I bought my first Glider before I was cleared solo, and wanted to fly it as soon as possible as well. Once I was cleared solo, I moved from the club 2-33 to the club 1-26. Both Schweitzers, not quite the same flight characteristics. But didn't need a crow hop to go fly the 1-26.

I asked my instructor for a check out in my Pilatus--never flew one, neither had most of the instuctors... But I found a club member who had, and we went over things while my instructor listened. I then got checked out in a Blanik L23 for practice with a tail dragger, and then my instructor let me try the Pilatus well before my check ride.
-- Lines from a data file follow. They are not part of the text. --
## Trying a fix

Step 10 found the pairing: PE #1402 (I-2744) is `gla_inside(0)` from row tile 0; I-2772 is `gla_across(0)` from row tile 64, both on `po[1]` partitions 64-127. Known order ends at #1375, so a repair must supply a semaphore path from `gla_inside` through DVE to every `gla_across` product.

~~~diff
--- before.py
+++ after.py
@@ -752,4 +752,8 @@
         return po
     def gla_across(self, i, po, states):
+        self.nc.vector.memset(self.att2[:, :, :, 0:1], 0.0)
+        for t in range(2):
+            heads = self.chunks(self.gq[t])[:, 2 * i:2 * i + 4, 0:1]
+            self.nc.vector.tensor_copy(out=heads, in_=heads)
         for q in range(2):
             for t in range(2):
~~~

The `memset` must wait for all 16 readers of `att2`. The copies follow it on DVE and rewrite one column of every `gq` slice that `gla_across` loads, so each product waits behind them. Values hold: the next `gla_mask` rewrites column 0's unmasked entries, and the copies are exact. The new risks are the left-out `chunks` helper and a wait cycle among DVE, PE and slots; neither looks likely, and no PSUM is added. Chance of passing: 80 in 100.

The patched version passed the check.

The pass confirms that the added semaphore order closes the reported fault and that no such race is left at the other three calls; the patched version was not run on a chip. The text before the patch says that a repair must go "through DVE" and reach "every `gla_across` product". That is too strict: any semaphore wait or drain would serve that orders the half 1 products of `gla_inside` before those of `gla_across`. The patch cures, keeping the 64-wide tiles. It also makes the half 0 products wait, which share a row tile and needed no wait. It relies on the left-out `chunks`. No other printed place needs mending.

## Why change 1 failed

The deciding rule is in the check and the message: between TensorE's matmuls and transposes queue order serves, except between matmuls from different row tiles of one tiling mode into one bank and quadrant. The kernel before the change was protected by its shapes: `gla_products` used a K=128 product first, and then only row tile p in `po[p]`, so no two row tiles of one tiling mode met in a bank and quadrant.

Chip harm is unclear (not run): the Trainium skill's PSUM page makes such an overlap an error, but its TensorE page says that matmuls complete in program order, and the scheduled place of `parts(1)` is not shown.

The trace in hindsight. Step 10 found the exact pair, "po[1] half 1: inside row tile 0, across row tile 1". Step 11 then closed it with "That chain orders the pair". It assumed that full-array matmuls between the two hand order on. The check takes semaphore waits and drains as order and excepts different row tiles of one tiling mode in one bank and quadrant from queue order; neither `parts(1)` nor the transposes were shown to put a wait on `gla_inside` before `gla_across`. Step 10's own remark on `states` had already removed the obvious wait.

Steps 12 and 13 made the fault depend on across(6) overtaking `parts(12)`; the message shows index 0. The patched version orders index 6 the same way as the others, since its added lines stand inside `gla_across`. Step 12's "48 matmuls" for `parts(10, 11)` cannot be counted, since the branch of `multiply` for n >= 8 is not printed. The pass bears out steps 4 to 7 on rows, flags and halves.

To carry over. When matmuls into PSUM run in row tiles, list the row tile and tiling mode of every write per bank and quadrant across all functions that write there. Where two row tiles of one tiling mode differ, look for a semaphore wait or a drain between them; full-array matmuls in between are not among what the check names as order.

Did a full tow to 3k--just like I did for the first 1-26 flight. Good thing, because I found the Pilatus to be more "pitchy" than the previous gliders I'd flown. I practiced multiple manuevers at altitude before coming in for an approach and landing the same way I had in every other glider sortie, no issues. Had I tried a crow hop and pulled the spoilers out after release it would have been ugly---I would have been too abrupt, and the Pilatus does not have symmetric airbrakes like the Schweitzers or the Blanik, and with abrupt air brake movement you get pitch changes.

My point is this, If your instructor feels you are good enough to safely fly solo in single ship aircraft--which you will do and be cleared for the club ship as you mentioned--why would you try something different with your own plane?? Why would you risk finding something out about it doing something new in gliders?

It seems to me, as most have mentioned, it is best to go on a long tow to altitude, practice turns, stalls, airbrake extension and retraction, all the std stuff, then fly a normal, conservative pattern and come in and land. Your ship isn't unflown before, doesn't need testing before you should feel confident to fly it, so why not just fly it? Sit in it and play with everything, get comfortable putting it together and taking it apart, play with all the controls, then get a cockpit check from your instructor after both of you listen to anyone who's flown it before, and just go fly.